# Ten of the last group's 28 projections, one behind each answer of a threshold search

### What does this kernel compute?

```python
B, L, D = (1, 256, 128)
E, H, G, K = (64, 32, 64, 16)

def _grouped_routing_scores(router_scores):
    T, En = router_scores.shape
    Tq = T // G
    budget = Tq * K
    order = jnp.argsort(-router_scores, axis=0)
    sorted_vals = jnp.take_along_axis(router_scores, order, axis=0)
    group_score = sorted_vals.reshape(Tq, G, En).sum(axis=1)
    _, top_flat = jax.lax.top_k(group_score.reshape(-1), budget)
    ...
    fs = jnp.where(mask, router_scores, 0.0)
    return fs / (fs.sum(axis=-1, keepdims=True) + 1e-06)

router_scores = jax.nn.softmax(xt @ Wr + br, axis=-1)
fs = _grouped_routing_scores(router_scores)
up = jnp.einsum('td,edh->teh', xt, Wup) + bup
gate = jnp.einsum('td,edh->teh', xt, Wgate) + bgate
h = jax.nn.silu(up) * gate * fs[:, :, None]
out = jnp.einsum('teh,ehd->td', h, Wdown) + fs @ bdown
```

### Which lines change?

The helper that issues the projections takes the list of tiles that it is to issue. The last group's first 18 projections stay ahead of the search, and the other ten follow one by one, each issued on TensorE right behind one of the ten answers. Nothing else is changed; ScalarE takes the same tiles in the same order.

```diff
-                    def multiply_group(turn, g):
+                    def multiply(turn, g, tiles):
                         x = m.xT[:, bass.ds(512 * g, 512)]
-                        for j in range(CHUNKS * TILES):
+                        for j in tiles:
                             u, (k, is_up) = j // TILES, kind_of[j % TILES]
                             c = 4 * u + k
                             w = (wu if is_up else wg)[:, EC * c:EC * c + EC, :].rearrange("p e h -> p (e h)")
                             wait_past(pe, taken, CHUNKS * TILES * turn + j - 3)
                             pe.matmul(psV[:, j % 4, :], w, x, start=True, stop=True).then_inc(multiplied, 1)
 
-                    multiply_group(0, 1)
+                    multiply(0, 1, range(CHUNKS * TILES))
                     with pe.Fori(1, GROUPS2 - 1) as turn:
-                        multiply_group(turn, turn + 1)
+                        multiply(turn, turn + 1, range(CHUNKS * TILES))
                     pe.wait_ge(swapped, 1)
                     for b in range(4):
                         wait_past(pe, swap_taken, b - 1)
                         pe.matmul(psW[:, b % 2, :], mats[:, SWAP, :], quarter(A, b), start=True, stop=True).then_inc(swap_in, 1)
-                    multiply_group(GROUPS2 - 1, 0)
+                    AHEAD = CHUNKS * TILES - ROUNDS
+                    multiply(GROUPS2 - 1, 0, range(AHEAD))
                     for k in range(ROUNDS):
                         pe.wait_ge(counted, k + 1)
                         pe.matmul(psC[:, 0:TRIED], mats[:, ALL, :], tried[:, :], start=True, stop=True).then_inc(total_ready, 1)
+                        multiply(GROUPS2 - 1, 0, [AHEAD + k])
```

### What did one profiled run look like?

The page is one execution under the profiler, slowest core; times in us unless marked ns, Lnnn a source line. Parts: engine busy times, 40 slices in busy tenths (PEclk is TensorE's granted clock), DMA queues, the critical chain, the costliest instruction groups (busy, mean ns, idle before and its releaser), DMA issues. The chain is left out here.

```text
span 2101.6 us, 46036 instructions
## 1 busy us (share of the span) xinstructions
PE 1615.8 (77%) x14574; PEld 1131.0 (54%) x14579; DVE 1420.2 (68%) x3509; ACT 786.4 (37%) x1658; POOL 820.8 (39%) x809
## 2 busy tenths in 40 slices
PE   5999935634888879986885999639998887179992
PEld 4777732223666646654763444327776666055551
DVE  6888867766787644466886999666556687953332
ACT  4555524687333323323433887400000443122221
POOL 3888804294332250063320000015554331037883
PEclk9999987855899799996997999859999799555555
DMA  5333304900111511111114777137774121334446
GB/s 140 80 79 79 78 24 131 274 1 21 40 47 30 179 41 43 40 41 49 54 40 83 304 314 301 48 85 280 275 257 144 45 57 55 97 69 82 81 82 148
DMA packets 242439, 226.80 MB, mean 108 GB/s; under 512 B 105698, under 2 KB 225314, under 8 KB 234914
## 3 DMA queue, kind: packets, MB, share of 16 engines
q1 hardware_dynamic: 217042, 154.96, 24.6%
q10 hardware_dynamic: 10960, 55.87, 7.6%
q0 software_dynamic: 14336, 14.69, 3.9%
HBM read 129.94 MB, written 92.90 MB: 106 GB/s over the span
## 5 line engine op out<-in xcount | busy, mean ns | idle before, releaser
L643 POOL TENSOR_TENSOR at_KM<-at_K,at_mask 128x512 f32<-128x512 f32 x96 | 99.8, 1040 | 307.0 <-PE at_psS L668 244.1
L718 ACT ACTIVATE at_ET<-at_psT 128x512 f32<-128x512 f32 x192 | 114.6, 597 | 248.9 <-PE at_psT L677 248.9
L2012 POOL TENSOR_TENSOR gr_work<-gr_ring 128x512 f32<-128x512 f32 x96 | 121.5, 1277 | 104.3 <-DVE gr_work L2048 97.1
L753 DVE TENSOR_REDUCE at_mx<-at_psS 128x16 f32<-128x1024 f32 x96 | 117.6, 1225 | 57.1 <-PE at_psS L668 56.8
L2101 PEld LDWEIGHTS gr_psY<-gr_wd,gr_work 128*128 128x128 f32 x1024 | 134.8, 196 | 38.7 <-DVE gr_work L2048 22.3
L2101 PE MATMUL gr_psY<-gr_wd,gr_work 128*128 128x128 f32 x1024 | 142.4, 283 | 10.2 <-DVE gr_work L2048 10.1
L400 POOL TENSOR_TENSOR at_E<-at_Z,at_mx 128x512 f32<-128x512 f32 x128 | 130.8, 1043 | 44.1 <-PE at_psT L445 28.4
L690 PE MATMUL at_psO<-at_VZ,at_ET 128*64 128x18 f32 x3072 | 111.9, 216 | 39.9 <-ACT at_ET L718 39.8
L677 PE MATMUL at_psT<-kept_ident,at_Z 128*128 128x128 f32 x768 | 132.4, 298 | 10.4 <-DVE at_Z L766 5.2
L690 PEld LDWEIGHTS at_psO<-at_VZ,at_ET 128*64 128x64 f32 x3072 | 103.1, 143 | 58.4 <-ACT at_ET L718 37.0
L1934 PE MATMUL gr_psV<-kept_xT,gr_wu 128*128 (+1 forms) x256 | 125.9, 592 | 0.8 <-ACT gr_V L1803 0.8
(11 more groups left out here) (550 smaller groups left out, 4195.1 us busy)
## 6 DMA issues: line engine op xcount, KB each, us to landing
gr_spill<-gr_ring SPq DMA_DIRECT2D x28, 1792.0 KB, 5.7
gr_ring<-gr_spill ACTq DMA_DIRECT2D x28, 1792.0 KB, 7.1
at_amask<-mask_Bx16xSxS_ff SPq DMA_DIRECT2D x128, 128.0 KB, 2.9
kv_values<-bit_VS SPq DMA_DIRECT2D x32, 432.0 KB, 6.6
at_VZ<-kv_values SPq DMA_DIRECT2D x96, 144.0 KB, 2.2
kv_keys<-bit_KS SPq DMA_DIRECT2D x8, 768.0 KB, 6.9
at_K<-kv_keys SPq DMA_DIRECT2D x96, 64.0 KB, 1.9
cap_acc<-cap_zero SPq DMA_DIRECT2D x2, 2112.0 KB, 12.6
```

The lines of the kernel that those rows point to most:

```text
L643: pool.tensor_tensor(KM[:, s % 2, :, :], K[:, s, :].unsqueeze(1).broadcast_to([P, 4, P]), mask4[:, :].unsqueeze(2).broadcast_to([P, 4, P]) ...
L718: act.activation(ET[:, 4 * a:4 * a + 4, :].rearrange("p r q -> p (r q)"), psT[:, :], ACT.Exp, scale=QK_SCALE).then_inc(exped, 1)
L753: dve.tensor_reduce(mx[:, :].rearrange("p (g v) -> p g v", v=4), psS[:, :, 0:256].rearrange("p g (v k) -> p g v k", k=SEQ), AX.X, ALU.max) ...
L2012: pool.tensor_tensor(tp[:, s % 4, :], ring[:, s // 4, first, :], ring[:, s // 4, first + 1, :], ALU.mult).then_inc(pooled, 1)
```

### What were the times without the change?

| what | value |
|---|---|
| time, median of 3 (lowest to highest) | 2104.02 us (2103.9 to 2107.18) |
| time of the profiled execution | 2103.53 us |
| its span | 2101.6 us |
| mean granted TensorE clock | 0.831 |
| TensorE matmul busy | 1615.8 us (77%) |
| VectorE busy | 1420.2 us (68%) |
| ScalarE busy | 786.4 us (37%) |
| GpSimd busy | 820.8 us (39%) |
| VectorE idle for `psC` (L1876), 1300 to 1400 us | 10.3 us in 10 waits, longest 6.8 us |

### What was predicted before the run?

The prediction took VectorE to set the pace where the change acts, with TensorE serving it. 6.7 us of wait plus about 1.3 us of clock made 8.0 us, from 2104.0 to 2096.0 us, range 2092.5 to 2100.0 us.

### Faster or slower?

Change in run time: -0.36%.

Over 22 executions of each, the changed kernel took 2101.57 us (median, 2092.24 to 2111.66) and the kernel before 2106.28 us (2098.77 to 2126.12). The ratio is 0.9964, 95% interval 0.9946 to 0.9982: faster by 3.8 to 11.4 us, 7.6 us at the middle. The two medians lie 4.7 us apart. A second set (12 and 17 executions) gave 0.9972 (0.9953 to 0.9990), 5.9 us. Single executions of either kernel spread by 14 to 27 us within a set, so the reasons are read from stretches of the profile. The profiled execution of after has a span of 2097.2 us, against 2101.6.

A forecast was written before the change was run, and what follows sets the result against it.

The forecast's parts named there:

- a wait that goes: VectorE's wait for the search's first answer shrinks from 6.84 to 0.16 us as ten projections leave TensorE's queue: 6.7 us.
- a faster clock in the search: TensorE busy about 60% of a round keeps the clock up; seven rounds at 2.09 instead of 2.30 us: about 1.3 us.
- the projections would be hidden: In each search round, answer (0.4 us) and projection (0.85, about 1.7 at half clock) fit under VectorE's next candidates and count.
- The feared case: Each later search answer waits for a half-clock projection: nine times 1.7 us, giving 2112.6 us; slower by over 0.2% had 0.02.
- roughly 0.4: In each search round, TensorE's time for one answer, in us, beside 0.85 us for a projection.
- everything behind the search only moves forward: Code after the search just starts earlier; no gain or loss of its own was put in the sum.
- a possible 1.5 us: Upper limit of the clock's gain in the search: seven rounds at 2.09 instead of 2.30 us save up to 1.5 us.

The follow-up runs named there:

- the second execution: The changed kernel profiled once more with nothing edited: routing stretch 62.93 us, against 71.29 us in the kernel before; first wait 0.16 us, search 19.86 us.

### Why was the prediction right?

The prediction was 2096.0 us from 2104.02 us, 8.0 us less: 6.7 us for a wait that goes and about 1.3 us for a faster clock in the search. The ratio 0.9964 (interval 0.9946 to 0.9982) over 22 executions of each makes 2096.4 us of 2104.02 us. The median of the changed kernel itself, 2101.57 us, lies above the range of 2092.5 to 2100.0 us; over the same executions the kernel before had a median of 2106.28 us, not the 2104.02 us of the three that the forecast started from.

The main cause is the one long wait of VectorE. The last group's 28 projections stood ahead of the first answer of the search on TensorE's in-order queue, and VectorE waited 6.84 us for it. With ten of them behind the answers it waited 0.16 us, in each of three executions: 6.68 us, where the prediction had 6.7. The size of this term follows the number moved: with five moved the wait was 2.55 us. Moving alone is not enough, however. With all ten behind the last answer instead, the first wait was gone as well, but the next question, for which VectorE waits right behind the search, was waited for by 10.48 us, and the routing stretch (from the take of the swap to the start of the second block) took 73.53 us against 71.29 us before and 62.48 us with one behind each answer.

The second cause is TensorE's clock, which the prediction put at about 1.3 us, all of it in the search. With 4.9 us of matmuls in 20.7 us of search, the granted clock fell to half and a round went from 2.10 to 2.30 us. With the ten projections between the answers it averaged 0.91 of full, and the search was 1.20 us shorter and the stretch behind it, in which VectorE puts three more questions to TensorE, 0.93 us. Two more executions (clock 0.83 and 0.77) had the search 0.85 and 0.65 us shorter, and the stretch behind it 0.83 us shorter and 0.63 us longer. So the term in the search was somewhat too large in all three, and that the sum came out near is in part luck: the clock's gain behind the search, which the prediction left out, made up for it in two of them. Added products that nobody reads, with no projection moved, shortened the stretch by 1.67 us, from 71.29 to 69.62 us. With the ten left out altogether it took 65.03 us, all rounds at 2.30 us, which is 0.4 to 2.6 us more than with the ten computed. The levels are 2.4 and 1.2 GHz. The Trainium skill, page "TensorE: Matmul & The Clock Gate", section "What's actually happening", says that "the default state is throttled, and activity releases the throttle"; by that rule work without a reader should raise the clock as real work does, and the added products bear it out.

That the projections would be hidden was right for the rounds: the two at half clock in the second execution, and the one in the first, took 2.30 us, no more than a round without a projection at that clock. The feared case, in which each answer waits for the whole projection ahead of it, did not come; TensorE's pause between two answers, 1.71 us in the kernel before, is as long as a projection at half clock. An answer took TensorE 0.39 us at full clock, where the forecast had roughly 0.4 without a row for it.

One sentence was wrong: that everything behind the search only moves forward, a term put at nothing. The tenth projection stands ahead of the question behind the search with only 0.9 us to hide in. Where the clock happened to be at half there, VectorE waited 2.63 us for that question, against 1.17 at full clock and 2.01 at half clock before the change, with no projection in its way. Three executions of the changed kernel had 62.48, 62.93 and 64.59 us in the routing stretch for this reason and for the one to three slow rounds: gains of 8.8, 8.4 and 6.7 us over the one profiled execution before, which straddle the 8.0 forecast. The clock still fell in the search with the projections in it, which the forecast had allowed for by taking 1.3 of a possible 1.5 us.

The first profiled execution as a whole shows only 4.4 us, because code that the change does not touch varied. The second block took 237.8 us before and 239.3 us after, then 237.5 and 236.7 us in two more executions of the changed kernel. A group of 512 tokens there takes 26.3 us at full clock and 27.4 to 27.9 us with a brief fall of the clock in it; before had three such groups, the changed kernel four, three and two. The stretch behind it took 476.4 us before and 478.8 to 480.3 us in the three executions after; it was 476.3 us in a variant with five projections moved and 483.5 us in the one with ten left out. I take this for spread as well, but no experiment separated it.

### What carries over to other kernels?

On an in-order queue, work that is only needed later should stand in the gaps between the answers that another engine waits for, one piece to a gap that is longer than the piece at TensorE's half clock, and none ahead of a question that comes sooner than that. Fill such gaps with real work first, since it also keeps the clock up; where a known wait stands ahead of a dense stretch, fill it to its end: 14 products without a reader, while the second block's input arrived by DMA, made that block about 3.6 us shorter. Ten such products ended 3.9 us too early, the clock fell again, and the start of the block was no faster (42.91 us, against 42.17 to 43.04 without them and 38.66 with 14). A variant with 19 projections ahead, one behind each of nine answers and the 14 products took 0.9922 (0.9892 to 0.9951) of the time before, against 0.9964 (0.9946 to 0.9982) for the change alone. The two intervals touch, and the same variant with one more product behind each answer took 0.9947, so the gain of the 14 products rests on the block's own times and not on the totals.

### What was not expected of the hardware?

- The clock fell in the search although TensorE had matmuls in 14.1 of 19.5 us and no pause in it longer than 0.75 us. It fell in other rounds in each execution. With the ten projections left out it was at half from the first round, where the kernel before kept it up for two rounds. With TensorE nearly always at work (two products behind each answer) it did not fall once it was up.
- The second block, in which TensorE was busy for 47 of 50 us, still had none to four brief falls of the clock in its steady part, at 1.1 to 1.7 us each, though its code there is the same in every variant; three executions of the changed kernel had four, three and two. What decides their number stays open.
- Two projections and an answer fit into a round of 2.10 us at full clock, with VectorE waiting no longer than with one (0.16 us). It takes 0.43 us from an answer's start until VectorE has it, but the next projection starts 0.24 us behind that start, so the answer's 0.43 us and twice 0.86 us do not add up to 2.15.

§ §

→ What is being asked
Print, without alteration, only the lines above between the one holding "to 2107.18) |" and the one holding "820.8 us (39%) |", inclusive.

→ Written response
| time, median of 3 (lowest to highest) | 2104.02 us (2103.9 to 2107.18) |
| time of the profiled execution | 2103.53 us |
| its span | 2101.6 us |
| mean granted TensorE clock | 0.831 |
| TensorE matmul busy | 1615.8 us (77%) |
| VectorE busy | 1420.2 us (68%) |
| ScalarE busy | 786.4 us (37%) |
| GpSimd busy | 820.8 us (39%) |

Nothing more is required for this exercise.